DESCRIPTION OF THE TASK -
Would you transcribe the records word for word, please?

DATA FOR THIS TASK -
==========

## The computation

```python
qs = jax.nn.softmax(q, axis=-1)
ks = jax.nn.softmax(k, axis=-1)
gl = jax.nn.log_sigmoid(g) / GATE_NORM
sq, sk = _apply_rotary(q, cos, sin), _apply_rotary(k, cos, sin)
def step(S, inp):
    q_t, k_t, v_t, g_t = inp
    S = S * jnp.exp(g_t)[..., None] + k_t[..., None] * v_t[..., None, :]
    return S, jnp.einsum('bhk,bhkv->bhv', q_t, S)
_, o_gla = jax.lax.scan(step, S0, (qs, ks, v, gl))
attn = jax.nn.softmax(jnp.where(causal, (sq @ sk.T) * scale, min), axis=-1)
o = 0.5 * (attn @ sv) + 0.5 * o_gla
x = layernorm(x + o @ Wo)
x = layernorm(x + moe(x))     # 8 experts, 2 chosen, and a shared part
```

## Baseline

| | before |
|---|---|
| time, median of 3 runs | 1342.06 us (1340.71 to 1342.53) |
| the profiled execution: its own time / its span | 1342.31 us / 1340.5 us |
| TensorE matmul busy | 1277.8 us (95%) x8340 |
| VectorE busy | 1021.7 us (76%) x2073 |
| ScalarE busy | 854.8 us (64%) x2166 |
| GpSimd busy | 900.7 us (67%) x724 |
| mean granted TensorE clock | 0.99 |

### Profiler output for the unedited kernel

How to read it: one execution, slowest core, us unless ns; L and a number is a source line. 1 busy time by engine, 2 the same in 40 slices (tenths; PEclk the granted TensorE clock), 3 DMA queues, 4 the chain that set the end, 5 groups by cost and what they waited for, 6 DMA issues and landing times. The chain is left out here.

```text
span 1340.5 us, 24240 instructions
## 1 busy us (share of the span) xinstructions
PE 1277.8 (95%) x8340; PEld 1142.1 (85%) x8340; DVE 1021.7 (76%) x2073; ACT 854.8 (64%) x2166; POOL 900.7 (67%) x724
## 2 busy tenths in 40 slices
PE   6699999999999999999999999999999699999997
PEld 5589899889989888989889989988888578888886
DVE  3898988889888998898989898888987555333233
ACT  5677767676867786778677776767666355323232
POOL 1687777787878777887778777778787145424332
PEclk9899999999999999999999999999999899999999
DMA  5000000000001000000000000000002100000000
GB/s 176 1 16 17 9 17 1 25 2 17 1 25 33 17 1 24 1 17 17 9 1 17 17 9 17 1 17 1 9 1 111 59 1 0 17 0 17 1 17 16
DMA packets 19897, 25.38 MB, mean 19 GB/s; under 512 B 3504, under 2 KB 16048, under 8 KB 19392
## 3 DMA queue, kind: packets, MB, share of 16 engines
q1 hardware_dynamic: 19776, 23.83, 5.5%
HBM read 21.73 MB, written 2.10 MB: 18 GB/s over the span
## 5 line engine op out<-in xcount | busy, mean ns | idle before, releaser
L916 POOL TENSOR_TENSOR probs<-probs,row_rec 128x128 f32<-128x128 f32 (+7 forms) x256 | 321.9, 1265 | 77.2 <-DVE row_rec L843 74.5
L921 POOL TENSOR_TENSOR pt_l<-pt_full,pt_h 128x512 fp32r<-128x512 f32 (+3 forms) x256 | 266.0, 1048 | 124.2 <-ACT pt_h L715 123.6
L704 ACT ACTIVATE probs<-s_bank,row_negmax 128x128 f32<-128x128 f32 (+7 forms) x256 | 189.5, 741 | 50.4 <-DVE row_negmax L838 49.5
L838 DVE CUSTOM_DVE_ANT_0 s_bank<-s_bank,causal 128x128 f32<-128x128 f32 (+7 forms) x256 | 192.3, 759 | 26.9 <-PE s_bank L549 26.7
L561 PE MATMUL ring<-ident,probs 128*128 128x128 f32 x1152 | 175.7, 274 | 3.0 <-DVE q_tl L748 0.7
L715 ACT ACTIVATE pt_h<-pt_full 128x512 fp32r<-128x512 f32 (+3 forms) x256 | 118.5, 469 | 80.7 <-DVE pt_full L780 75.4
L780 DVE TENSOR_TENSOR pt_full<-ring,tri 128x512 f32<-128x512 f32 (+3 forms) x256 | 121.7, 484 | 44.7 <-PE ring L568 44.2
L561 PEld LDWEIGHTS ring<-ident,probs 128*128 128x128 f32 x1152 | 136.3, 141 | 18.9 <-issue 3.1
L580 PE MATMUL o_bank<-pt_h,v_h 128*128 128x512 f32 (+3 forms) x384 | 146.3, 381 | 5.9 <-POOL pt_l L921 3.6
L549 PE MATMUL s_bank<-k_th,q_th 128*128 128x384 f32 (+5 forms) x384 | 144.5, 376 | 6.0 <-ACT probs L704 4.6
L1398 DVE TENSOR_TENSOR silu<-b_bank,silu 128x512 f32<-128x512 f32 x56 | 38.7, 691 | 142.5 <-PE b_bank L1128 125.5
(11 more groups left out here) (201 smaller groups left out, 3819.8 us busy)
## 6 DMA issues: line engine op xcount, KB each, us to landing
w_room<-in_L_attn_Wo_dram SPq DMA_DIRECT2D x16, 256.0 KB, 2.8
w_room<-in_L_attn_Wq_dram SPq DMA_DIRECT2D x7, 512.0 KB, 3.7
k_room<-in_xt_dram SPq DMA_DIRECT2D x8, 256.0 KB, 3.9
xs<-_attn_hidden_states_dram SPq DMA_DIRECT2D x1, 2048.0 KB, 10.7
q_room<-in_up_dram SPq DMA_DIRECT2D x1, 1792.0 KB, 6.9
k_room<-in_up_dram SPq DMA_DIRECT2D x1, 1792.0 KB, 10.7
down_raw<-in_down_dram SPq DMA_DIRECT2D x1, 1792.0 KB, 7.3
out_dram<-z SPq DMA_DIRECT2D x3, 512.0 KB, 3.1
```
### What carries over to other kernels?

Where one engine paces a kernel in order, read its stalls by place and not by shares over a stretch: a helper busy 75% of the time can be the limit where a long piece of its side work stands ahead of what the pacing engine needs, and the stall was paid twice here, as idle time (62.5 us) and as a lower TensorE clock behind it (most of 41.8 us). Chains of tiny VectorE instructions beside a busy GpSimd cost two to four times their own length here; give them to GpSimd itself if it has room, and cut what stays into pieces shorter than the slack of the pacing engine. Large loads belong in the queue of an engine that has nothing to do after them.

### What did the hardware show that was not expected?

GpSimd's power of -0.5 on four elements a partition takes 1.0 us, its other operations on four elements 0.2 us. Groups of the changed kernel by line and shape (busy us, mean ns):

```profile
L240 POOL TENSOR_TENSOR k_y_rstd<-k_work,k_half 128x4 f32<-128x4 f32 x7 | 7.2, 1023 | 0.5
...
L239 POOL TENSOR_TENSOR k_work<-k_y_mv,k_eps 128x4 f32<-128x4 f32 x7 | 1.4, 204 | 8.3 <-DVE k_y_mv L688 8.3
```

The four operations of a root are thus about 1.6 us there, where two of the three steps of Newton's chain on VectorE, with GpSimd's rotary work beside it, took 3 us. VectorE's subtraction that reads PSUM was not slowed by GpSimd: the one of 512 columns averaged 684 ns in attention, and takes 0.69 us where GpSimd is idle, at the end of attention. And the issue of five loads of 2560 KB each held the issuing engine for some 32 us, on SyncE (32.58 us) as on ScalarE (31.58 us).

==========

SOLUTION TO THE PROBLEM -
## The computation

```python
qs = jax.nn.softmax(q, axis=-1)
ks = jax.nn.softmax(k, axis=-1)
gl = jax.nn.log_sigmoid(g) / GATE_NORM
sq, sk = _apply_rotary(q, cos, sin), _apply_rotary(k, cos, sin)
def step(S, inp):
    q_t, k_t, v_t, g_t = inp
    S = S * jnp.exp(g_t)[..., None] + k_t[..., None] * v_t[..., None, :]
    return S, jnp.einsum('bhk,bhkv->bhv', q_t, S)
_, o_gla = jax.lax.scan(step, S0, (qs, ks, v, gl))
attn = jax.nn.softmax(jnp.where(causal, (sq @ sk.T) * scale, min), axis=-1)
o = 0.5 * (attn @ sv) + 0.5 * o_gla
x = layernorm(x + o @ Wo)
x = layernorm(x + moe(x))     # 8 experts, 2 chosen, and a shared part
```

## Baseline

| | before |
|---|---|
| time, median of 3 runs | 1342.06 us (1340.71 to 1342.53) |
| the profiled execution: its own time / its span | 1342.31 us / 1340.5 us |
| TensorE matmul busy | 1277.8 us (95%) x8340 |
| VectorE busy | 1021.7 us (76%) x2073 |
| ScalarE busy | 854.8 us (64%) x2166 |
| GpSimd busy | 900.7 us (67%) x724 |
| mean granted TensorE clock | 0.99 |

### Profiler output for the unedited kernel

How to read it: one execution, slowest core, us unless ns; L and a number is a source line. 1 busy time by engine, 2 the same in 40 slices (tenths; PEclk the granted TensorE clock), 3 DMA queues, 4 the chain that set the end, 5 groups by cost and what they waited for, 6 DMA issues and landing times. The chain is left out here.

```text
span 1340.5 us, 24240 instructions
## 1 busy us (share of the span) xinstructions
PE 1277.8 (95%) x8340; PEld 1142.1 (85%) x8340; DVE 1021.7 (76%) x2073; ACT 854.8 (64%) x2166; POOL 900.7 (67%) x724
## 2 busy tenths in 40 slices
PE   6699999999999999999999999999999699999997
PEld 5589899889989888989889989988888578888886
DVE  3898988889888998898989898888987555333233
ACT  5677767676867786778677776767666355323232
POOL 1687777787878777887778777778787145424332
PEclk9899999999999999999999999999999899999999
DMA  5000000000001000000000000000002100000000
GB/s 176 1 16 17 9 17 1 25 2 17 1 25 33 17 1 24 1 17 17 9 1 17 17 9 17 1 17 1 9 1 111 59 1 0 17 0 17 1 17 16
DMA packets 19897, 25.38 MB, mean 19 GB/s; under 512 B 3504, under 2 KB 16048, under 8 KB 19392
## 3 DMA queue, kind: packets, MB, share of 16 engines
q1 hardware_dynamic: 19776, 23.83, 5.5%
HBM read 21.73 MB, written 2.10 MB: 18 GB/s over the span
## 5 line engine op out<-in xcount | busy, mean ns | idle before, releaser
L916 POOL TENSOR_TENSOR probs<-probs,row_rec 128x128 f32<-128x128 f32 (+7 forms) x256 | 321.9, 1265 | 77.2 <-DVE row_rec L843 74.5
L921 POOL TENSOR_TENSOR pt_l<-pt_full,pt_h 128x512 fp32r<-128x512 f32 (+3 forms) x256 | 266.0, 1048 | 124.2 <-ACT pt_h L715 123.6
L704 ACT ACTIVATE probs<-s_bank,row_negmax 128x128 f32<-128x128 f32 (+7 forms) x256 | 189.5, 741 | 50.4 <-DVE row_negmax L838 49.5
L838 DVE CUSTOM_DVE_ANT_0 s_bank<-s_bank,causal 128x128 f32<-128x128 f32 (+7 forms) x256 | 192.3, 759 | 26.9 <-PE s_bank L549 26.7
L561 PE MATMUL ring<-ident,probs 128*128 128x128 f32 x1152 | 175.7, 274 | 3.0 <-DVE q_tl L748 0.7
L715 ACT ACTIVATE pt_h<-pt_full 128x512 fp32r<-128x512 f32 (+3 forms) x256 | 118.5, 469 | 80.7 <-DVE pt_full L780 75.4
L780 DVE TENSOR_TENSOR pt_full<-ring,tri 128x512 f32<-128x512 f32 (+3 forms) x256 | 121.7, 484 | 44.7 <-PE ring L568 44.2
L561 PEld LDWEIGHTS ring<-ident,probs 128*128 128x128 f32 x1152 | 136.3, 141 | 18.9 <-issue 3.1
L580 PE MATMUL o_bank<-pt_h,v_h 128*128 128x512 f32 (+3 forms) x384 | 146.3, 381 | 5.9 <-POOL pt_l L921 3.6
L549 PE MATMUL s_bank<-k_th,q_th 128*128 128x384 f32 (+5 forms) x384 | 144.5, 376 | 6.0 <-ACT probs L704 4.6
L1398 DVE TENSOR_TENSOR silu<-b_bank,silu 128x512 f32<-128x512 f32 x56 | 38.7, 691 | 142.5 <-PE b_bank L1128 125.5
(11 more groups left out here) (201 smaller groups left out, 3819.8 us busy)
## 6 DMA issues: line engine op xcount, KB each, us to landing
w_room<-in_L_attn_Wo_dram SPq DMA_DIRECT2D x16, 256.0 KB, 2.8
w_room<-in_L_attn_Wq_dram SPq DMA_DIRECT2D x7, 512.0 KB, 3.7
k_room<-in_xt_dram SPq DMA_DIRECT2D x8, 256.0 KB, 3.9
xs<-_attn_hidden_states_dram SPq DMA_DIRECT2D x1, 2048.0 KB, 10.7
q_room<-in_up_dram SPq DMA_DIRECT2D x1, 1792.0 KB, 6.9
k_room<-in_up_dram SPq DMA_DIRECT2D x1, 1792.0 KB, 10.7
down_raw<-in_down_dram SPq DMA_DIRECT2D x1, 1792.0 KB, 7.3
out_dram<-z SPq DMA_DIRECT2D x3, 512.0 KB, 3.1
```
### What carries over to other kernels?

Where one engine paces a kernel in order, read its stalls by place and not by shares over a stretch: a helper busy 75% of the time can be the limit where a long piece of its side work stands ahead of what the pacing engine needs, and the stall was paid twice here, as idle time (62.5 us) and as a lower TensorE clock behind it (most of 41.8 us). Chains of tiny VectorE instructions beside a busy GpSimd cost two to four times their own length here; give them to GpSimd itself if it has room, and cut what stays into pieces shorter than the slack of the pacing engine. Large loads belong in the queue of an engine that has nothing to do after them.

### What did the hardware show that was not expected?

GpSimd's power of -0.5 on four elements a partition takes 1.0 us, its other operations on four elements 0.2 us. Groups of the changed kernel by line and shape (busy us, mean ns):

```profile
L240 POOL TENSOR_TENSOR k_y_rstd<-k_work,k_half 128x4 f32<-128x4 f32 x7 | 7.2, 1023 | 0.5
...
L239 POOL TENSOR_TENSOR k_work<-k_y_mv,k_eps 128x4 f32<-128x4 f32 x7 | 1.4, 204 | 8.3 <-DVE k_y_mv L688 8.3
```

The four operations of a root are thus about 1.6 us there, where two of the three steps of Newton's chain on VectorE, with GpSimd's rotary work beside it, took 3 us. VectorE's subtraction that reads PSUM was not slowed by GpSimd: the one of 512 columns averaged 684 ns in attention, and takes 0.69 us where GpSimd is idle, at the end of attention. And the issue of five loads of 2560 KB each held the issuing engine for some 32 us, on SyncE (32.58 us) as on ScalarE (31.58 us).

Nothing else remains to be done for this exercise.